In short:
- Increased graphical fidelity means that you need more people to create the same scene. By way of a source of his, he gives the example of a scene from Final Fantasy IV and how many people with specialized roles it would take to create the same scene in modern graphics compared to back in the 90s.
- Larger team sizes means communication takes longer. For everything. No longer just one studio but multiple studios in multiple locations and time zones working on the same game.
- Scopes are bigger. Players are expecting more, whether that’s more hours of content for your dollar or more reflective puddles. May become a vicious cycle as this means you now need to make your game appeal to more groups of people in order to justify your larger costs from this and other areas.
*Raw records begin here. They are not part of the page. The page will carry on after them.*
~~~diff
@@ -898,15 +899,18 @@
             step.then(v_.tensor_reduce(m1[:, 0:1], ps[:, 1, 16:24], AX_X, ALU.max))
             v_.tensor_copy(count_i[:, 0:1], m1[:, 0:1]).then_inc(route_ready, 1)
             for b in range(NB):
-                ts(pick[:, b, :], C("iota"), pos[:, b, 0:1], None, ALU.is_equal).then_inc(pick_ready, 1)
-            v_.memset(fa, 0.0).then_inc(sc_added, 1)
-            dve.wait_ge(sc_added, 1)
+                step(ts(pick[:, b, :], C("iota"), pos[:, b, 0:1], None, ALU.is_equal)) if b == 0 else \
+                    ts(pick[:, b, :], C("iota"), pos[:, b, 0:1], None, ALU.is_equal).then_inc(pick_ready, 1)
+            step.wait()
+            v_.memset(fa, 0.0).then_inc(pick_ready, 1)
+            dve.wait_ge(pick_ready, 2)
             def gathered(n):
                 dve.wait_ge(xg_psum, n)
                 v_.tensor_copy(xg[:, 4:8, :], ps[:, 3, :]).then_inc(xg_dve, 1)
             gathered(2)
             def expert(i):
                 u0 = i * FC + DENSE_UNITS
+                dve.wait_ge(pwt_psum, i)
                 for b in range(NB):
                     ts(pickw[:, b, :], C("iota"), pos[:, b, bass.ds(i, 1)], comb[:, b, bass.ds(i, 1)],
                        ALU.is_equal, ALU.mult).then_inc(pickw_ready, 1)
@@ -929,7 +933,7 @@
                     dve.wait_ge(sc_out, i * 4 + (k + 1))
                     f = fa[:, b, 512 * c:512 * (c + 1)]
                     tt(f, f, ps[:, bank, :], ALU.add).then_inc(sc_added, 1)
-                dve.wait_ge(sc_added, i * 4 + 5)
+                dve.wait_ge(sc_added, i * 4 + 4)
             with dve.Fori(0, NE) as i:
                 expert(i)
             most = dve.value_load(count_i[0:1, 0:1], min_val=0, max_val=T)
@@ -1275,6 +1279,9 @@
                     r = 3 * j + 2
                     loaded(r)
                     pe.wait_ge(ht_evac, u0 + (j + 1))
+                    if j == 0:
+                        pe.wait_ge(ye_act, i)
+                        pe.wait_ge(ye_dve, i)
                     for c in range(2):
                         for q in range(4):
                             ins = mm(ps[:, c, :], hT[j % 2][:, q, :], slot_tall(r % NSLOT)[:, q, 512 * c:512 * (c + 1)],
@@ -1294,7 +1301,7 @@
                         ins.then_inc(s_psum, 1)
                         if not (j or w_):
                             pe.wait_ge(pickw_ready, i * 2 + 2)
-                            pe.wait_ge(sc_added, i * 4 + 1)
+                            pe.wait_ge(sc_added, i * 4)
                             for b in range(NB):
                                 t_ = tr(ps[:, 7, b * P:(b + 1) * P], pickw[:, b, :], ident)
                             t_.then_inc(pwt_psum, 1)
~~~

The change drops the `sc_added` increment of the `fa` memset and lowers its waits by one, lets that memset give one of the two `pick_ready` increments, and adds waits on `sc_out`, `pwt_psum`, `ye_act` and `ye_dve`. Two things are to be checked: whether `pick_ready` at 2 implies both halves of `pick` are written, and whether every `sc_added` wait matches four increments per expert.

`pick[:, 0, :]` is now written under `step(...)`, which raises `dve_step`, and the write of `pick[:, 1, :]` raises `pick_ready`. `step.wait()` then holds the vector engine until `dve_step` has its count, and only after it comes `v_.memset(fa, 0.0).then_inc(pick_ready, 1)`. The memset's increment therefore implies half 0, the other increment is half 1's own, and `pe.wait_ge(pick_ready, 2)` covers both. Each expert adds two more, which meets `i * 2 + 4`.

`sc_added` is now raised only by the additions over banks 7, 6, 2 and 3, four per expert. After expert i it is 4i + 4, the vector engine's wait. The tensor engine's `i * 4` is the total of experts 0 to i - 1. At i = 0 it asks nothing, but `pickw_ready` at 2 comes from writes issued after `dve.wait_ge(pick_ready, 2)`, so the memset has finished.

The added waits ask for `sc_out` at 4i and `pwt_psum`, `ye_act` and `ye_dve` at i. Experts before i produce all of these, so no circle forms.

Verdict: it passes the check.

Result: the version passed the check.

- Technical challenges; changing game engines or platforms over time. If you need to upgrade your engine so that it supports outputting to a console that came out while you were developing the current game, it affects more than just the version that ships on that new platform. Or any other way a game might need to upgrade to support some ambitious new thing the game is trying to do.
- Covid happened in the not-too-distant past, and everyone had to change how they work on a dime.
- Mismanagement, though a bit too umbrella of a term. He feels the number 1 reason is managers deciding every game needs to be a live service, not playing to the developers’ strengths. He also cites shifting timelines by 6 months at a time instead of actually evaluating how much time the game really needs; upper execs not being decisive about a direction for a studio while the studio is strung along for months before minds are changed; short-sighted layoffs between projects breaking up team chemistry; etc.


I want shorter games with worse graphics made by people who are paid more to work less and I’m not kidding.
I do not. This rethoric makes it sound like gamers share the fault for the industry being shit, when the fault lies solely with the publishers and sometimes devs. I do agree with “no crunch and decent wages” bit - if it takes a decade to make it and costs a lot fine, so be it, take your time, but I want and I like options: shorter games, longer games, pretty ones, 8-bit one, realistic graphics, story or not is of no concern, I want them all. What I don’t want is this late stage capitalism infinite growth bullshit which stifles studios from innovating, keeps franchises going forever on mediocre entries and closes studios for short term gains.
I want games with 6th and 7th gen graphics. That was the last time most games were creative and not corporate slop.
What does 6th and 7th gen mean?
I want games with 90s to mid 2000s graphics. FMV was the height of graphics hahaha
6th gen = Dreamcast, PS2, Gamecube, Xbox
7th gen = Xbox 360, PS3; optionally Wii, but this is the spot where Nintendo systems sort of stop aligning with other console generations
Thank you! Xbox and PS3 games hold up, sometimes… sometimes not, for me. Most GC/DC/PS2 games hold up great for me. Most stuff before that looks excellent still (sometimes requiring a CRT.)
Yeah, any earlier than that and I’m hunting down scanline filters for RetroArch to dial in the look. Having a proper CRT and old consoles is too much for me, but CRT scanlines very much affect the look of those old games.
Xbox 360/PS3 had enough graphical power. We never needed more.
Obviously better is better and more is more, but I dont want that increase at the expense of anything. If the tech happens to be good enough that we can just magically have better graphics and its all fine then great, but i dont want to wait many years, or have massive teams of miserable code-monkeys chained to a production line, or have less overall games desperate to make a safe return so they dont dare try anything new or original.
I might be wrong, but I think that’s too early for me - I’d like 120fps at 1440p in a game like Portal 2 as a regular mid-to-high end experience, and I’d like to have room for funky stuff (portals will already have some funky cost).
The issue to me is that it’s a nonsensical competition for better graphics, without considering the actual experience, and instead of solving the root causes people are treating performance as the issue to attack by reducing fidelity, framerate and resolution, and filling in the gaps.
It’s funny, thinking about it. Back when hardware was weak game developers figured out they can keep textures at low resolution and layer them with differently scaled textures, or straight up noise, to make them look more detailed up close. Now we’re basically doing the equivalent of that on the whole screen, cutting down on the image and filling in the gaps, and it’s become a competition of who can do it better.
A game like Halo 3 still looks great today besides some of the human faces. Most games from the mid 00s to the early 2010s hold up graphically for the most part, but actually have interesting and fun gameplay on top of it.
If it’s longer, prettier, and less fun than the original Max Payne I’m not interested.
How would you rank Max Payne 2 in that comparison? It was more fun (subjective), prettier (objective), but shorter (from memory).
The fun is the important part, so it is better. Not that you should play it without having played 1 though but that’s neither here nor there.
Is there a “definitive” version of Max Payne or are they all roughly the same?
PC with mods I’d say. i think they are doing a remake with both games but it’s been quiet on news for a while
The King-fu mod is definitive.
It’s weird to think this isn’t the majority opinion. If I had to make a “best games of this decade” list, I think maybe Shadowbringers would be the only AAA project on that list.
Games made by small teams with small budgets, like Shovel Knight or Blasphemous or Stardew, are what’d be crowding the top.